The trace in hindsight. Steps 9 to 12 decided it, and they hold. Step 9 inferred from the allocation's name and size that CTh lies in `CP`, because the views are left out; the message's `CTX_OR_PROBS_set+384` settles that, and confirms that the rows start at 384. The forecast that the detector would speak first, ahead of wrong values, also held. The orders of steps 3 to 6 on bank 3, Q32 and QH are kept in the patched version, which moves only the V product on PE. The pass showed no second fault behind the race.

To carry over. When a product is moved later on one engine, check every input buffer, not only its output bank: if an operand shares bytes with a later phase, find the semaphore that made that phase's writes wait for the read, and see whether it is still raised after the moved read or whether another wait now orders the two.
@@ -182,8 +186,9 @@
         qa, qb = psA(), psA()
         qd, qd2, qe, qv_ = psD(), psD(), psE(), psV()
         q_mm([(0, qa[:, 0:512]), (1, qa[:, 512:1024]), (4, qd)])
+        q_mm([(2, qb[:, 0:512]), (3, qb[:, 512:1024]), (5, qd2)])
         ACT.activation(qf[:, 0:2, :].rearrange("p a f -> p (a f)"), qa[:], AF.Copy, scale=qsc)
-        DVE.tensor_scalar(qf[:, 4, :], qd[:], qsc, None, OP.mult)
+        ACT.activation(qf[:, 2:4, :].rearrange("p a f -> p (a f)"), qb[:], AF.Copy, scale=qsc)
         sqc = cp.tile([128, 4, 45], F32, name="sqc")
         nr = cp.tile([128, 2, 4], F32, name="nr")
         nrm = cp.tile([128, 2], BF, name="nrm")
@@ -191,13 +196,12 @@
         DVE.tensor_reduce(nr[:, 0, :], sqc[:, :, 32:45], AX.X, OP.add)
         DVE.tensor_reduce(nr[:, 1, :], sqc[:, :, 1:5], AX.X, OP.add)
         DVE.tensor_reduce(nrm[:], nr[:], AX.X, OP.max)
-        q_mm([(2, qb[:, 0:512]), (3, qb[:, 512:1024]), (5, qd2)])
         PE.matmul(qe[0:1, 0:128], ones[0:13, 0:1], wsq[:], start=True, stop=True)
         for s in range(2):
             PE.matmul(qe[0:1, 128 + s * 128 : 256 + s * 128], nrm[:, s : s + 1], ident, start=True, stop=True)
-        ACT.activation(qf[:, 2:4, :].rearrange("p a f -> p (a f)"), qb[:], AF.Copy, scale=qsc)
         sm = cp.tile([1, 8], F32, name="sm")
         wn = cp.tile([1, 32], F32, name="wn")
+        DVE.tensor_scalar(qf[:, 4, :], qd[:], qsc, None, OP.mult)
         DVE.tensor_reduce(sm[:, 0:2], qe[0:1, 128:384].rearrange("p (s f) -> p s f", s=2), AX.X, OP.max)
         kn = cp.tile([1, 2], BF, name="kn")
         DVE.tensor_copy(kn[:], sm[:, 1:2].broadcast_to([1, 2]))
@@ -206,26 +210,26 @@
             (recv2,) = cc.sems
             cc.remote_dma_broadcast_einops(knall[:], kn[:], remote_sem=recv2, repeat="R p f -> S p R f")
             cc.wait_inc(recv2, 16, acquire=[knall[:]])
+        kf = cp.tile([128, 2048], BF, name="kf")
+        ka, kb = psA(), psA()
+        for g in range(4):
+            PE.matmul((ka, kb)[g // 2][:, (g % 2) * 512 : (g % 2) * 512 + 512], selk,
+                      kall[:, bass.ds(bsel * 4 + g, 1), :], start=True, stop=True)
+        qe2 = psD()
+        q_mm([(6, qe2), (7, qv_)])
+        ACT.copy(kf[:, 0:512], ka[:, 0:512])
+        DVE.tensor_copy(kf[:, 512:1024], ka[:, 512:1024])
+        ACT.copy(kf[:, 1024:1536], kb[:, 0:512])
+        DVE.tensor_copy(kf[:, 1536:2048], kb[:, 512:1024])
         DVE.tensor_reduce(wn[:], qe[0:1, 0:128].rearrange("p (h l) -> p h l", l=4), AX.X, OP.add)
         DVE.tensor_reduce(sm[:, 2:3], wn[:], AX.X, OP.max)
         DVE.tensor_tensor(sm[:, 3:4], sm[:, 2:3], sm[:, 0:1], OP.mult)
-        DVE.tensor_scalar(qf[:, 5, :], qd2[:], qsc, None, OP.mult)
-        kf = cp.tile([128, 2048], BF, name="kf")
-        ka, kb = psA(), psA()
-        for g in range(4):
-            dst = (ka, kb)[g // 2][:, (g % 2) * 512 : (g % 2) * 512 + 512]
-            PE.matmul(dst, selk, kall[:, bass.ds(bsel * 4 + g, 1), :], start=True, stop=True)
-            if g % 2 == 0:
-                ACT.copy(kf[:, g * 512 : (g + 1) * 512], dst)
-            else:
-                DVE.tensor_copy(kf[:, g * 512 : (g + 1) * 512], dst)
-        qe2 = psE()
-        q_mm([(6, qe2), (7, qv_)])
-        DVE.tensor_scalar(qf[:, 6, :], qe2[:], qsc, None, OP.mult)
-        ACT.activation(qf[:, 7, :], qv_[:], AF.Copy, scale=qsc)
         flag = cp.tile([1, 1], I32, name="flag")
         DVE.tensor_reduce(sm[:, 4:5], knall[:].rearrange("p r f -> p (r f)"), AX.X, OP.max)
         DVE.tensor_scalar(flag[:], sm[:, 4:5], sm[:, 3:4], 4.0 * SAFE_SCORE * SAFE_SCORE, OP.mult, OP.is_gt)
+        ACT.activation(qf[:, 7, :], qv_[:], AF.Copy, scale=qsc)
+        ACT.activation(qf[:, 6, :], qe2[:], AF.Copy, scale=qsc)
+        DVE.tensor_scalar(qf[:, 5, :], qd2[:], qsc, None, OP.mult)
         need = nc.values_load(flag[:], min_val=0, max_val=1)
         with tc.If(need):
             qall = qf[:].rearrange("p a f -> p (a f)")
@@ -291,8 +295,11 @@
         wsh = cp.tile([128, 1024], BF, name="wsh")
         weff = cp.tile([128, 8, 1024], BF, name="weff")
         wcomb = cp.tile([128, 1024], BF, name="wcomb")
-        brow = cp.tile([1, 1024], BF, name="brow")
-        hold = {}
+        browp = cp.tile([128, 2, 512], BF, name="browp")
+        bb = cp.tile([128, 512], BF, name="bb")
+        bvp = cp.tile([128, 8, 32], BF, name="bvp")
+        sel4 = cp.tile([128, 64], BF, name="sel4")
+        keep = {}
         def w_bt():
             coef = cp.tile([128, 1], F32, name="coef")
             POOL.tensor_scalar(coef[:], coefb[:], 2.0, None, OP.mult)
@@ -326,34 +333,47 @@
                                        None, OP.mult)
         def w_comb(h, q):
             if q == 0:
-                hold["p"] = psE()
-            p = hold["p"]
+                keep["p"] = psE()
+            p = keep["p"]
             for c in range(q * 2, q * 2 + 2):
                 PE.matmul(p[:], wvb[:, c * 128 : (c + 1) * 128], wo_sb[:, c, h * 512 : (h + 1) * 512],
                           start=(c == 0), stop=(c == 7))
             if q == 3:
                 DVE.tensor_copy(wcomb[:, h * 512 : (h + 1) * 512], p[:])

|---|

Write the records above out again precisely.

The trace in hindsight. Steps 9 to 12 decided it, and they hold. Step 9 inferred from the allocation's name and size that CTh lies in `CP`, because the views are left out; the message's `CTX_OR_PROBS_set+384` settles that, and confirms that the rows start at 384. The forecast that the detector would speak first, ahead of wrong values, also held. The orders of steps 3 to 6 on bank 3, Q32 and QH are kept in the patched version, which moves only the V product on PE. The pass showed no second fault behind the race.

To carry over. When a product is moved later on one engine, check every input buffer, not only its output bank: if an operand shares bytes with a later phase, find the semaphore that made that phase's writes wait for the read, and see whether it is still raised after the moved read or whether another wait now orders the two.
@@ -182,8 +186,9 @@
         qa, qb = psA(), psA()
         qd, qd2, qe, qv_ = psD(), psD(), psE(), psV()
         q_mm([(0, qa[:, 0:512]), (1, qa[:, 512:1024]), (4, qd)])
+        q_mm([(2, qb[:, 0:512]), (3, qb[:, 512:1024]), (5, qd2)])
         ACT.activation(qf[:, 0:2, :].rearrange("p a f -> p (a f)"), qa[:], AF.Copy, scale=qsc)
-        DVE.tensor_scalar(qf[:, 4, :], qd[:], qsc, None, OP.mult)
+        ACT.activation(qf[:, 2:4, :].rearrange("p a f -> p (a f)"), qb[:], AF.Copy, scale=qsc)
         sqc = cp.tile([128, 4, 45], F32, name="sqc")
         nr = cp.tile([128, 2, 4], F32, name="nr")
         nrm = cp.tile([128, 2], BF, name="nrm")
@@ -191,13 +196,12 @@
         DVE.tensor_reduce(nr[:, 0, :], sqc[:, :, 32:45], AX.X, OP.add)
         DVE.tensor_reduce(nr[:, 1, :], sqc[:, :, 1:5], AX.X, OP.add)
         DVE.tensor_reduce(nrm[:], nr[:], AX.X, OP.max)
-        q_mm([(2, qb[:, 0:512]), (3, qb[:, 512:1024]), (5, qd2)])
         PE.matmul(qe[0:1, 0:128], ones[0:13, 0:1], wsq[:], start=True, stop=True)
         for s in range(2):
             PE.matmul(qe[0:1, 128 + s * 128 : 256 + s * 128], nrm[:, s : s + 1], ident, start=True, stop=True)
-        ACT.activation(qf[:, 2:4, :].rearrange("p a f -> p (a f)"), qb[:], AF.Copy, scale=qsc)
         sm = cp.tile([1, 8], F32, name="sm")
         wn = cp.tile([1, 32], F32, name="wn")
+        DVE.tensor_scalar(qf[:, 4, :], qd[:], qsc, None, OP.mult)
         DVE.tensor_reduce(sm[:, 0:2], qe[0:1, 128:384].rearrange("p (s f) -> p s f", s=2), AX.X, OP.max)
         kn = cp.tile([1, 2], BF, name="kn")
         DVE.tensor_copy(kn[:], sm[:, 1:2].broadcast_to([1, 2]))
@@ -206,26 +210,26 @@
             (recv2,) = cc.sems
             cc.remote_dma_broadcast_einops(knall[:], kn[:], remote_sem=recv2, repeat="R p f -> S p R f")
             cc.wait_inc(recv2, 16, acquire=[knall[:]])
+        kf = cp.tile([128, 2048], BF, name="kf")
+        ka, kb = psA(), psA()
+        for g in range(4):
+            PE.matmul((ka, kb)[g // 2][:, (g % 2) * 512 : (g % 2) * 512 + 512], selk,
+                      kall[:, bass.ds(bsel * 4 + g, 1), :], start=True, stop=True)
+        qe2 = psD()
+        q_mm([(6, qe2), (7, qv_)])
+        ACT.copy(kf[:, 0:512], ka[:, 0:512])
+        DVE.tensor_copy(kf[:, 512:1024], ka[:, 512:1024])
+        ACT.copy(kf[:, 1024:1536], kb[:, 0:512])
+        DVE.tensor_copy(kf[:, 1536:2048], kb[:, 512:1024])
         DVE.tensor_reduce(wn[:], qe[0:1, 0:128].rearrange("p (h l) -> p h l", l=4), AX.X, OP.add)
         DVE.tensor_reduce(sm[:, 2:3], wn[:], AX.X, OP.max)
         DVE.tensor_tensor(sm[:, 3:4], sm[:, 2:3], sm[:, 0:1], OP.mult)
-        DVE.tensor_scalar(qf[:, 5, :], qd2[:], qsc, None, OP.mult)
-        kf = cp.tile([128, 2048], BF, name="kf")
-        ka, kb = psA(), psA()
-        for g in range(4):
-            dst = (ka, kb)[g // 2][:, (g % 2) * 512 : (g % 2) * 512 + 512]
-            PE.matmul(dst, selk, kall[:, bass.ds(bsel * 4 + g, 1), :], start=True, stop=True)
-            if g % 2 == 0:
-                ACT.copy(kf[:, g * 512 : (g + 1) * 512], dst)
-            else:
-                DVE.tensor_copy(kf[:, g * 512 : (g + 1) * 512], dst)
-        qe2 = psE()
-        q_mm([(6, qe2), (7, qv_)])
-        DVE.tensor_scalar(qf[:, 6, :], qe2[:], qsc, None, OP.mult)
-        ACT.activation(qf[:, 7, :], qv_[:], AF.Copy, scale=qsc)
         flag = cp.tile([1, 1], I32, name="flag")
         DVE.tensor_reduce(sm[:, 4:5], knall[:].rearrange("p r f -> p (r f)"), AX.X, OP.max)
         DVE.tensor_scalar(flag[:], sm[:, 4:5], sm[:, 3:4], 4.0 * SAFE_SCORE * SAFE_SCORE, OP.mult, OP.is_gt)
+        ACT.activation(qf[:, 7, :], qv_[:], AF.Copy, scale=qsc)
+        ACT.activation(qf[:, 6, :], qe2[:], AF.Copy, scale=qsc)
+        DVE.tensor_scalar(qf[:, 5, :], qd2[:], qsc, None, OP.mult)
         need = nc.values_load(flag[:], min_val=0, max_val=1)
         with tc.If(need):
             qall = qf[:].rearrange("p a f -> p (a f)")
@@ -291,8 +295,11 @@
         wsh = cp.tile([128, 1024], BF, name="wsh")
         weff = cp.tile([128, 8, 1024], BF, name="weff")
         wcomb = cp.tile([128, 1024], BF, name="wcomb")
-        brow = cp.tile([1, 1024], BF, name="brow")
-        hold = {}
+        browp = cp.tile([128, 2, 512], BF, name="browp")
+        bb = cp.tile([128, 512], BF, name="bb")
+        bvp = cp.tile([128, 8, 32], BF, name="bvp")
+        sel4 = cp.tile([128, 64], BF, name="sel4")
+        keep = {}
         def w_bt():
             coef = cp.tile([128, 1], F32, name="coef")
             POOL.tensor_scalar(coef[:], coefb[:], 2.0, None, OP.mult)
@@ -326,34 +333,47 @@
                                        None, OP.mult)
         def w_comb(h, q):
             if q == 0:
-                hold["p"] = psE()
-            p = hold["p"]
+                keep["p"] = psE()
+            p = keep["p"]
             for c in range(q * 2, q * 2 + 2):
                 PE.matmul(p[:], wvb[:, c * 128 : (c + 1) * 128], wo_sb[:, c, h * 512 : (h + 1) * 512],
                           start=(c == 0), stop=(c == 7))
             if q == 3:
                 DVE.tensor_copy(wcomb[:, h * 512 : (h + 1) * 512], p[:])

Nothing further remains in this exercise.